HOW TO COMPLETE THIS TASK: Please set down each line of the data again, unchanged.

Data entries
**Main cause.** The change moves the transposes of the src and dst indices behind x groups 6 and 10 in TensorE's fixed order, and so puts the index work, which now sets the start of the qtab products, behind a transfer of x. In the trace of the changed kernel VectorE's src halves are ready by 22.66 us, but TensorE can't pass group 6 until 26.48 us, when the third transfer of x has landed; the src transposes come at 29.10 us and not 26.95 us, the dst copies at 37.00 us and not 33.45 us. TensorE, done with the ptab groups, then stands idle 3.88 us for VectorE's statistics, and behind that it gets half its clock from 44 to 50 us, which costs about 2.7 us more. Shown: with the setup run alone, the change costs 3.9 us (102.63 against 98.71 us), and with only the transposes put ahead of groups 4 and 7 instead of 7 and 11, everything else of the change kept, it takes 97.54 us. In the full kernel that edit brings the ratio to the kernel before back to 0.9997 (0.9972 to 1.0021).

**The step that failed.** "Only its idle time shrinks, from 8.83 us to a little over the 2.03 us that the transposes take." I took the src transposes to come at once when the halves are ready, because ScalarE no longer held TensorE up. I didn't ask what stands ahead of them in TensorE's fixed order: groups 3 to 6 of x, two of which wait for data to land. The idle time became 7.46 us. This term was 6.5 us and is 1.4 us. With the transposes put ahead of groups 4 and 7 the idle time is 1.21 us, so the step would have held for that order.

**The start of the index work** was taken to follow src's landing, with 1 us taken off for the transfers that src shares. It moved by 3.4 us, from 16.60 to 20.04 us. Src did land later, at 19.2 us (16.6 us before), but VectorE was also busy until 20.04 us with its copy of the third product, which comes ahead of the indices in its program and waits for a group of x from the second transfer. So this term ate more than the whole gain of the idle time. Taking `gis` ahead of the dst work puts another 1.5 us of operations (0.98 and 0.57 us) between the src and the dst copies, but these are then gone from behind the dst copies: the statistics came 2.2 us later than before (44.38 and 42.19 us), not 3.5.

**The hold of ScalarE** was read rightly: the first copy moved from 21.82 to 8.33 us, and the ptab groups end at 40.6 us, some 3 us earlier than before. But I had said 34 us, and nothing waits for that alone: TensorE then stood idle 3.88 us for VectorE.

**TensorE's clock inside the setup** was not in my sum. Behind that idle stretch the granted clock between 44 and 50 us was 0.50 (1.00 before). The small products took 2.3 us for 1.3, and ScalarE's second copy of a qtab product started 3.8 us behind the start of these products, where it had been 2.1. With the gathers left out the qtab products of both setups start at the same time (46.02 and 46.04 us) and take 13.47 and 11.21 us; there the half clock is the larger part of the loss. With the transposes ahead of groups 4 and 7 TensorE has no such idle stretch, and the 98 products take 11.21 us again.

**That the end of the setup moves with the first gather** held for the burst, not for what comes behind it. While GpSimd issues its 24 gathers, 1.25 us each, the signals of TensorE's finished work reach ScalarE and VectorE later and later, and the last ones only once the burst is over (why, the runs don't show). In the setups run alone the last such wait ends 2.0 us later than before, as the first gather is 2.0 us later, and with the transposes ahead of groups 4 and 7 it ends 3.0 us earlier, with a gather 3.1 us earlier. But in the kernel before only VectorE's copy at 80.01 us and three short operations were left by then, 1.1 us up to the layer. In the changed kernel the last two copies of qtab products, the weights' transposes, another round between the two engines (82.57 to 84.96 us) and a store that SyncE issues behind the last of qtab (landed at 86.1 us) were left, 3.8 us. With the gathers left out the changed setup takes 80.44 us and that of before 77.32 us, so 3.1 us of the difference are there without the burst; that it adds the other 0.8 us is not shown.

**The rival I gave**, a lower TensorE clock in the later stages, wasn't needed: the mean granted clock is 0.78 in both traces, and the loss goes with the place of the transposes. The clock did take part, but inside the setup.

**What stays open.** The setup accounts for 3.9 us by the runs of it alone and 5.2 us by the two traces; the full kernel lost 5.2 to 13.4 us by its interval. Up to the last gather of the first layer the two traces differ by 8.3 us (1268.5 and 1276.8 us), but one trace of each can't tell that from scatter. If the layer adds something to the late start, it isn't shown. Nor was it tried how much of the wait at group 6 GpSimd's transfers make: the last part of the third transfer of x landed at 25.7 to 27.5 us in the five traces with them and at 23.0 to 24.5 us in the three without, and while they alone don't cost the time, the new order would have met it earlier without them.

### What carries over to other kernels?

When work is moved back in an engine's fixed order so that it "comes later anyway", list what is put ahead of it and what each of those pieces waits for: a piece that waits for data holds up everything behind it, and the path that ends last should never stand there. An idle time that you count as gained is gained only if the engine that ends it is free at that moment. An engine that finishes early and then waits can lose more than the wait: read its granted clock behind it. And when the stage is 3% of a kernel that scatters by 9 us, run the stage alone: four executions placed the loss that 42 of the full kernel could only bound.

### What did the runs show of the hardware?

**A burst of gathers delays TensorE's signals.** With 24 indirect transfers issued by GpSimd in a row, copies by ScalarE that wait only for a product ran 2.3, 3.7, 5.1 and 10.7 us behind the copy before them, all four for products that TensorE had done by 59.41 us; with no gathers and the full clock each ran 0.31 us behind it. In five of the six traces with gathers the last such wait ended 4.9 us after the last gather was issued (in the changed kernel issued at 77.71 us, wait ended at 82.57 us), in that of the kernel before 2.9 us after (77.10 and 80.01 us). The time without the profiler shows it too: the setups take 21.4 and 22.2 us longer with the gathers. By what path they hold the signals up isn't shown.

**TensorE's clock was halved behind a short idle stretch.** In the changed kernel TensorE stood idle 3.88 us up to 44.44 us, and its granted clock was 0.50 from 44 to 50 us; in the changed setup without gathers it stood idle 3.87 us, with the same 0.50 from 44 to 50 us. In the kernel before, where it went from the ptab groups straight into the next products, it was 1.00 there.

SOLVED EXERCISE:
**Main cause.** The change moves the transposes of the src and dst indices behind x groups 6 and 10 in TensorE's fixed order, and so puts the index work, which now sets the start of the qtab products, behind a transfer of x. In the trace of the changed kernel VectorE's src halves are ready by 22.66 us, but TensorE can't pass group 6 until 26.48 us, when the third transfer of x has landed; the src transposes come at 29.10 us and not 26.95 us, the dst copies at 37.00 us and not 33.45 us. TensorE, done with the ptab groups, then stands idle 3.88 us for VectorE's statistics, and behind that it gets half its clock from 44 to 50 us, which costs about 2.7 us more. Shown: with the setup run alone, the change costs 3.9 us (102.63 against 98.71 us), and with only the transposes put ahead of groups 4 and 7 instead of 7 and 11, everything else of the change kept, it takes 97.54 us. In the full kernel that edit brings the ratio to the kernel before back to 0.9997 (0.9972 to 1.0021).

**The step that failed.** "Only its idle time shrinks, from 8.83 us to a little over the 2.03 us that the transposes take." I took the src transposes to come at once when the halves are ready, because ScalarE no longer held TensorE up. I didn't ask what stands ahead of them in TensorE's fixed order: groups 3 to 6 of x, two of which wait for data to land. The idle time became 7.46 us. This term was 6.5 us and is 1.4 us. With the transposes put ahead of groups 4 and 7 the idle time is 1.21 us, so the step would have held for that order.

**The start of the index work** was taken to follow src's landing, with 1 us taken off for the transfers that src shares. It moved by 3.4 us, from 16.60 to 20.04 us. Src did land later, at 19.2 us (16.6 us before), but VectorE was also busy until 20.04 us with its copy of the third product, which comes ahead of the indices in its program and waits for a group of x from the second transfer. So this term ate more than the whole gain of the idle time. Taking `gis` ahead of the dst work puts another 1.5 us of operations (0.98 and 0.57 us) between the src and the dst copies, but these are then gone from behind the dst copies: the statistics came 2.2 us later than before (44.38 and 42.19 us), not 3.5.

**The hold of ScalarE** was read rightly: the first copy moved from 21.82 to 8.33 us, and the ptab groups end at 40.6 us, some 3 us earlier than before. But I had said 34 us, and nothing waits for that alone: TensorE then stood idle 3.88 us for VectorE.

**TensorE's clock inside the setup** was not in my sum. Behind that idle stretch the granted clock between 44 and 50 us was 0.50 (1.00 before). The small products took 2.3 us for 1.3, and ScalarE's second copy of a qtab product started 3.8 us behind the start of these products, where it had been 2.1. With the gathers left out the qtab products of both setups start at the same time (46.02 and 46.04 us) and take 13.47 and 11.21 us; there the half clock is the larger part of the loss. With the transposes ahead of groups 4 and 7 TensorE has no such idle stretch, and the 98 products take 11.21 us again.

**That the end of the setup moves with the first gather** held for the burst, not for what comes behind it. While GpSimd issues its 24 gathers, 1.25 us each, the signals of TensorE's finished work reach ScalarE and VectorE later and later, and the last ones only once the burst is over (why, the runs don't show). In the setups run alone the last such wait ends 2.0 us later than before, as the first gather is 2.0 us later, and with the transposes ahead of groups 4 and 7 it ends 3.0 us earlier, with a gather 3.1 us earlier. But in the kernel before only VectorE's copy at 80.01 us and three short operations were left by then, 1.1 us up to the layer. In the changed kernel the last two copies of qtab products, the weights' transposes, another round between the two engines (82.57 to 84.96 us) and a store that SyncE issues behind the last of qtab (landed at 86.1 us) were left, 3.8 us. With the gathers left out the changed setup takes 80.44 us and that of before 77.32 us, so 3.1 us of the difference are there without the burst; that it adds the other 0.8 us is not shown.

**The rival I gave**, a lower TensorE clock in the later stages, wasn't needed: the mean granted clock is 0.78 in both traces, and the loss goes with the place of the transposes. The clock did take part, but inside the setup.

**What stays open.** The setup accounts for 3.9 us by the runs of it alone and 5.2 us by the two traces; the full kernel lost 5.2 to 13.4 us by its interval. Up to the last gather of the first layer the two traces differ by 8.3 us (1268.5 and 1276.8 us), but one trace of each can't tell that from scatter. If the layer adds something to the late start, it isn't shown. Nor was it tried how much of the wait at group 6 GpSimd's transfers make: the last part of the third transfer of x landed at 25.7 to 27.5 us in the five traces with them and at 23.0 to 24.5 us in the three without, and while they alone don't cost the time, the new order would have met it earlier without them.

### What carries over to other kernels?

When work is moved back in an engine's fixed order so that it "comes later anyway", list what is put ahead of it and what each of those pieces waits for: a piece that waits for data holds up everything behind it, and the path that ends last should never stand there. An idle time that you count as gained is gained only if the engine that ends it is free at that moment. An engine that finishes early and then waits can lose more than the wait: read its granted clock behind it. And when the stage is 3% of a kernel that scatters by 9 us, run the stage alone: four executions placed the loss that 42 of the full kernel could only bound.

### What did the runs show of the hardware?

**A burst of gathers delays TensorE's signals.** With 24 indirect transfers issued by GpSimd in a row, copies by ScalarE that wait only for a product ran 2.3, 3.7, 5.1 and 10.7 us behind the copy before them, all four for products that TensorE had done by 59.41 us; with no gathers and the full clock each ran 0.31 us behind it. In five of the six traces with gathers the last such wait ended 4.9 us after the last gather was issued (in the changed kernel issued at 77.71 us, wait ended at 82.57 us), in that of the kernel before 2.9 us after (77.10 and 80.01 us). The time without the profiler shows it too: the setups take 21.4 and 22.2 us longer with the gathers. By what path they hold the signals up isn't shown.

**TensorE's clock was halved behind a short idle stretch.** In the changed kernel TensorE stood idle 3.88 us up to 44.44 us, and its granted clock was 0.50 from 44 to 50 us; in the changed setup without gathers it stood idle 3.87 us, with the same 0.50 from 44 to 50 us. In the kernel before, where it went from the ptab groups straight into the next products, it was 1.00 there.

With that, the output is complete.